Парадокс божественного замысла - страница 50



Форма сама по себе не представляет угрозы, пока остается в положении служения – как средство выражения, как оболочка для живого содержания, как временный сосуд. Но как только она начинает восприниматься как цель, как нечто самоценное, что должно быть сохранено ради него самого, она постепенно подменяет собой то, ради чего возникла. В этот момент религия утрачивает свою природу моста и превращается в преграду: вместо того чтобы соединять, она начинает охранять; вместо того чтобы вести, – ограничивать. Поэтому пророческий зов никогда не направлен к утверждению форм, хотя и звучит сквозь них; он не отменяет структуру, но и не позволяет ей стать окончательной. Его адрес – не коллективная идентичность, не общая принадлежность, а то различающее в человеке, что не может быть воспроизведено массово. В этом и заключается его неудобство для всякой религиозной традиции, стремящейся к устойчивости, согласованности, воспроизводимости – потому что пророчество не усредняет, не предлагает общего знаменателя, не объединяет вокруг ритуала или предписания. Оно различает, а потому выводит – не к новому порядку, а в пустыню, туда, где человек снова может услышать, не опираясь на готовое. И делает оно это не для того, чтобы разрушить, но чтобы освободить – от всего, что, даже сохраняя правильную форму, уже перестало быть живым.

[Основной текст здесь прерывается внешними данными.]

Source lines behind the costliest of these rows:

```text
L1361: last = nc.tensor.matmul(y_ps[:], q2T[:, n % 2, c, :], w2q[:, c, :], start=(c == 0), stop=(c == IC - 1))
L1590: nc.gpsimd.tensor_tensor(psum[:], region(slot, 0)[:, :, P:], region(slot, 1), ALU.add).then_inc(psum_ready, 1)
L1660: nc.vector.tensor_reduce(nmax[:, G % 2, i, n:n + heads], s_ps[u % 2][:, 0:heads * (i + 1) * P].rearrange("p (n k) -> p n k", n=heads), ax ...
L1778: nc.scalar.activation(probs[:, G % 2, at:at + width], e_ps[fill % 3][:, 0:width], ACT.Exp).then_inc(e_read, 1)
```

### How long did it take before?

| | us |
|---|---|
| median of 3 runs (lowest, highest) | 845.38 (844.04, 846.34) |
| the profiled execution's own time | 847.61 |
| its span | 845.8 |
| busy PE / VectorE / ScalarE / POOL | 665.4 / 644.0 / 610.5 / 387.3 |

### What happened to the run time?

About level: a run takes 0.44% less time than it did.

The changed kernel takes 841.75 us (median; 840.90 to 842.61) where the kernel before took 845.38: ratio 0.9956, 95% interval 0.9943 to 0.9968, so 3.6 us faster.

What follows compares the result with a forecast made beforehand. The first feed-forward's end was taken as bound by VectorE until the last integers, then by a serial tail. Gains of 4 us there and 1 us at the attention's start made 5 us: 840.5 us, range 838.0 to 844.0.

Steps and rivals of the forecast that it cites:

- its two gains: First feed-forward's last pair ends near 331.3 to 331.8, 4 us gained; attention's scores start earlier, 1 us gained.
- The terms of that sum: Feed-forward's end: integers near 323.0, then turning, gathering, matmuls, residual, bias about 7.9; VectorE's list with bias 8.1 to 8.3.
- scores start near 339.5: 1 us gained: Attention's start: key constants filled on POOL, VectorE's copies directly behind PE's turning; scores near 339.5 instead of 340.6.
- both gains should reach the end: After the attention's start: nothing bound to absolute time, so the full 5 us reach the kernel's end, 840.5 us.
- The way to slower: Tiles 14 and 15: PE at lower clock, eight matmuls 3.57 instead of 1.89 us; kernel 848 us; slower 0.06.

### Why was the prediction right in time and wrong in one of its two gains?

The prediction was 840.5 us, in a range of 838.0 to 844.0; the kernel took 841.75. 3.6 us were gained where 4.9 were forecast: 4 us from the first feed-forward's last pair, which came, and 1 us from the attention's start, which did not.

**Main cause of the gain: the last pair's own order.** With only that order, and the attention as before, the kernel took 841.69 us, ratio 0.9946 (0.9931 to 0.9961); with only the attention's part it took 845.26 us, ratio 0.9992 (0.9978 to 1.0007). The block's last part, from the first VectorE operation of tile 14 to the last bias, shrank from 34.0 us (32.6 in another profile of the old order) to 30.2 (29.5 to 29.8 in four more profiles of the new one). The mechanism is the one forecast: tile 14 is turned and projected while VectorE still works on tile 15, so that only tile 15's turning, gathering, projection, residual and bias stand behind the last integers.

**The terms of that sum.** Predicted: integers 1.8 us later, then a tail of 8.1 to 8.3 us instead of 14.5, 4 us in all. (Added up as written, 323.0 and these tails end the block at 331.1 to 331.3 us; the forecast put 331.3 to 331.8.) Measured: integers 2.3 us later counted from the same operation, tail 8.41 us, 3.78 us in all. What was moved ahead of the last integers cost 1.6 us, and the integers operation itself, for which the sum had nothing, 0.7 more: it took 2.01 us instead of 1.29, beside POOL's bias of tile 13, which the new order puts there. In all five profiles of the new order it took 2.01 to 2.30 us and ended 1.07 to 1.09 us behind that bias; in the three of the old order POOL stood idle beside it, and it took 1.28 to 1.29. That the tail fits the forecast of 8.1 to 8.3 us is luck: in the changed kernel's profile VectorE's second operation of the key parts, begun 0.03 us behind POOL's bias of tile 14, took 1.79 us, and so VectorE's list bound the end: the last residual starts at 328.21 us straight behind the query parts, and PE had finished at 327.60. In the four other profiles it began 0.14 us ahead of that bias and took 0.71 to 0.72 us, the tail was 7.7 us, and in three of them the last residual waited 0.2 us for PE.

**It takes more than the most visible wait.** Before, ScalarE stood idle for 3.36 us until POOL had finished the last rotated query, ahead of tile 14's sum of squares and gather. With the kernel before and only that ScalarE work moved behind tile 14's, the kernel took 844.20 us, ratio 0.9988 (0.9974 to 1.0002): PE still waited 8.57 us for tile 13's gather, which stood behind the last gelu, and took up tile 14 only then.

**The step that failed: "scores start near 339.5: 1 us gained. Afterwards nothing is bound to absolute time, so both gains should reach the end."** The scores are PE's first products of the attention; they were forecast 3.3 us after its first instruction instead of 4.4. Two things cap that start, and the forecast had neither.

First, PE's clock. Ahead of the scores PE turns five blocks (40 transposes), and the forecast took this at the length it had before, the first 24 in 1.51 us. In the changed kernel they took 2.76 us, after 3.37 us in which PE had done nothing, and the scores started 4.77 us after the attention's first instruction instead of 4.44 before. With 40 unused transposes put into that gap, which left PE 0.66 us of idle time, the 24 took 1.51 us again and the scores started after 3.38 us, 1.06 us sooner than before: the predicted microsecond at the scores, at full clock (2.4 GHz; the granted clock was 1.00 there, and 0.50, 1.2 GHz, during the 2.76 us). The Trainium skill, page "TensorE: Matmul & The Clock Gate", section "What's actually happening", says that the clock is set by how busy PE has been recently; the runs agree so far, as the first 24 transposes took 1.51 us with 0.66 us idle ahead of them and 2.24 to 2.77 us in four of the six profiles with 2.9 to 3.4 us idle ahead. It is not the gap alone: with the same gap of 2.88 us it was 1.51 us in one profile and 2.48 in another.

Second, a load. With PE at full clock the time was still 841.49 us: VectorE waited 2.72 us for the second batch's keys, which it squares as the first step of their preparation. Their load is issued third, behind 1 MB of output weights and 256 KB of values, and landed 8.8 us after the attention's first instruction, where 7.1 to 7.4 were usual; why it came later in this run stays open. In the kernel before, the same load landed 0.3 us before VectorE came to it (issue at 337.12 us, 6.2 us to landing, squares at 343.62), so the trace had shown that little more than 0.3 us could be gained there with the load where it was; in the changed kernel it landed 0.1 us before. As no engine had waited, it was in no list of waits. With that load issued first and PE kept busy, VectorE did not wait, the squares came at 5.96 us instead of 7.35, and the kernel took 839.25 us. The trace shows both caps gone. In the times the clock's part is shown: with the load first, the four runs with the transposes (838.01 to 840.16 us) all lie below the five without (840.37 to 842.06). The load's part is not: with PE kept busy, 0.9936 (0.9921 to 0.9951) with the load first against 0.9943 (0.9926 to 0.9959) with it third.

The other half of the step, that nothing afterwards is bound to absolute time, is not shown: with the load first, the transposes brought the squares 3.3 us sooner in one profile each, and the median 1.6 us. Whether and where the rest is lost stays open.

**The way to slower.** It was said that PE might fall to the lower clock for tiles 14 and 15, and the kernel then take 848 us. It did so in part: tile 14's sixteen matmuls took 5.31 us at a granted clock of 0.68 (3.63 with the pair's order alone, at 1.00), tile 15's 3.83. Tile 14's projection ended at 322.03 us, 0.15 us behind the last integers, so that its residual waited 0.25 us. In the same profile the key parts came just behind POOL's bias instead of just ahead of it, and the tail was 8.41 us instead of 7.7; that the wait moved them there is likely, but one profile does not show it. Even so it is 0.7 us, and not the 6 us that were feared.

Такой поворот невозможен без утраты. Он требует оставить то, что стало привычным, даже если оно свято. Требует выйти за пределы своей принадлежности – к народу, к храму, к тексту, – чтобы снова услышать то, что не укладывается ни в какую принадлежность. Это и есть «тшува» (покаяние) – не моральная исповедь, а онтологический возврат: от внешнего исполнения к внутреннему переживанию, от структуры к различающему вниманию. Это делает пророчество неучитываемым в религиозной логике. Оно не предлагает программу, не рисует путь, не дает метод. Оно говорит только одно: «Обратись», и это обращение не имеет внешнего адреса. Оно касается не конфессии, не ритуала, не формы жизни – оно касается того, из чего исходит само внимание. Пророчество не создает новый порядок – оно возвращает к живому началу.

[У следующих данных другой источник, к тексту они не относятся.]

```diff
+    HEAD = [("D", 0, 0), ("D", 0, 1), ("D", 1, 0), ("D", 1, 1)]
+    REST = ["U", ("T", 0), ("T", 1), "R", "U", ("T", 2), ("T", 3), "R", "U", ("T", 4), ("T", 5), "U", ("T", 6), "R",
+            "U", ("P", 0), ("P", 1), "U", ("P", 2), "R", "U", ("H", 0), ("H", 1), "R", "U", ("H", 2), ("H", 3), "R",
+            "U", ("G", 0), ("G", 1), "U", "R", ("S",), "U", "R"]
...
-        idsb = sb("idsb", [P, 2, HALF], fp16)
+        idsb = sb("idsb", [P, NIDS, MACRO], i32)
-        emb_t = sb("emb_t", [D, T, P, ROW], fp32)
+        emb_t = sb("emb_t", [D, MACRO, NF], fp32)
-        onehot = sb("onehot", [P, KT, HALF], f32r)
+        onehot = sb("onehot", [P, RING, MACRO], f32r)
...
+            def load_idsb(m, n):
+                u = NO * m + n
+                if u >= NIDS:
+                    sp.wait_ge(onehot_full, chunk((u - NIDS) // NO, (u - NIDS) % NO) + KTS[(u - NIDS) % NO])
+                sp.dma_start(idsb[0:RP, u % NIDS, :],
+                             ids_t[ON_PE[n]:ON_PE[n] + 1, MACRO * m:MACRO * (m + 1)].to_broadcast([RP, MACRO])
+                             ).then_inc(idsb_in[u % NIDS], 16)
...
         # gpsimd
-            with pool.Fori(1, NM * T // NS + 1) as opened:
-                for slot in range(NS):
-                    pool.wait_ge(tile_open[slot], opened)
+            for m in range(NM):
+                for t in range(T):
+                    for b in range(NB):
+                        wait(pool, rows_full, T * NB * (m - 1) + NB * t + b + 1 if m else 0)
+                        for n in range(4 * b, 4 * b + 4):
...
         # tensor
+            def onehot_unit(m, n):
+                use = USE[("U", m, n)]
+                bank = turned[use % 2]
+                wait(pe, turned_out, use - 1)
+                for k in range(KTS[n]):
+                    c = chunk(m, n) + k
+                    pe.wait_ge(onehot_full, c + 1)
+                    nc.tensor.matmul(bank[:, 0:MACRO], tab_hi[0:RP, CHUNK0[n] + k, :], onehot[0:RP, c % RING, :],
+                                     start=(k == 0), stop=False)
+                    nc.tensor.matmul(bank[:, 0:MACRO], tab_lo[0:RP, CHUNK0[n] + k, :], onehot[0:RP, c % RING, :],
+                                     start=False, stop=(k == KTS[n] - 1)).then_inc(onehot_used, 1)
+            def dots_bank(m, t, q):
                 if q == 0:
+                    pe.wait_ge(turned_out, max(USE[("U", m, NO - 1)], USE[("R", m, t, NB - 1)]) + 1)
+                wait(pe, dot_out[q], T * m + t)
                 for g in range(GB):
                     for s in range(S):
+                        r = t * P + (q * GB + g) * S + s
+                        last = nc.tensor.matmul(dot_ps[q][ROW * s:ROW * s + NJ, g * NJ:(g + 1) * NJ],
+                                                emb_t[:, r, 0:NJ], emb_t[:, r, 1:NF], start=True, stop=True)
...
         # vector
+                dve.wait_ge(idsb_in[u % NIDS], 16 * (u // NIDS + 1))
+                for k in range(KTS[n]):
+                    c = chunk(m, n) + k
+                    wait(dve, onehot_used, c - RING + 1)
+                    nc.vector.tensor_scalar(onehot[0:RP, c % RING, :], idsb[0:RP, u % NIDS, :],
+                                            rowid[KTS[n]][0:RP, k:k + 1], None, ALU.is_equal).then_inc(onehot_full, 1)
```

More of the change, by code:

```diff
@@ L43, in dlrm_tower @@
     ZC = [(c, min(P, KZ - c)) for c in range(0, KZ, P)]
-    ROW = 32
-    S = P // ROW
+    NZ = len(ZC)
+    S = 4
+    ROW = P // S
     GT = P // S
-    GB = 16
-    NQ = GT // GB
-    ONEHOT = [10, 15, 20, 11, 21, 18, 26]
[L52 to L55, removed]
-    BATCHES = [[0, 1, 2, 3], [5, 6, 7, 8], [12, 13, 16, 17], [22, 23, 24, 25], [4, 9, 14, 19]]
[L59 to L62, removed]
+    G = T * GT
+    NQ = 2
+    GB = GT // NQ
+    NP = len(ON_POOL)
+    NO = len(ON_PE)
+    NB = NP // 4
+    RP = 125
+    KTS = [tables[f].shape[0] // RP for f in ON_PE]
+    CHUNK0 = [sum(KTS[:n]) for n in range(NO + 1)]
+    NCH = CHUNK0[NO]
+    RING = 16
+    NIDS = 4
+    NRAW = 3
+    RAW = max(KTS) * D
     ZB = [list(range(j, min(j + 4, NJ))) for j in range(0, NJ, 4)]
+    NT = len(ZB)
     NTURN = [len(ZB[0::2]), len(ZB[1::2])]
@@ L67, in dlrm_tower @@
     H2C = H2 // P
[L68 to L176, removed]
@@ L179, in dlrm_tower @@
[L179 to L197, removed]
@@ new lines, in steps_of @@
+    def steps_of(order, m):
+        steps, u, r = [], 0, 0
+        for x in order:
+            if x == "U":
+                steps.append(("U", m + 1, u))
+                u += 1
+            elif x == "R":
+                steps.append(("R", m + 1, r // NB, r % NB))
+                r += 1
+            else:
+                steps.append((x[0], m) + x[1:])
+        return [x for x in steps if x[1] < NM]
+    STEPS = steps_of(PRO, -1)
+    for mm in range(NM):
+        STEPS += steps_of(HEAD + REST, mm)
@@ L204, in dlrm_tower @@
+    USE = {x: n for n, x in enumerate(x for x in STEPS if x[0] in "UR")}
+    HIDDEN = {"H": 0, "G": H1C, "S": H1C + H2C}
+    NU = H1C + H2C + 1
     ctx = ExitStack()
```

Когда пророческое обращение не находит внутреннего отклика, когда призыв к повороту остается неуслышанным или интерпретируется как эмоциональное возбуждение, тогда пророческое слово, не изменяя своей природы, начинает обнажать конкретные формы, в которых накопилось наибольшее искажение – не потому, что они сами по себе ложны, а потому, что в них более всего очевиден разрыв между тем, что совершается, и тем, ради чего это когда-то было установлено. Пророк не начинает с критики культа, но он неизбежно приходит к ней, потому что культ, утративший связь с различением, становится главным препятствием для возвращения. То, что должно было быть формой отклика, становится механизмом самоуспокоения. То, что когда-то рождалось из трепета, теперь производится автоматически, по расписанию, в уверенности, что этого достаточно.

И здесь, когда внешняя религиозность окончательно отрывается от напряженного внимания к присутствию, пророк вынужден говорить не об абстрактном повороте, а о конкретных символах, утративших свою прозрачность. Его критика жертв, храмовой службы, праздников – это не отрицание их сути, а диагноз: святое не исчезло, но стало недоступным, потому что его заменили регулярным, хорошо организованным, но внутренне опустошенным исполнением.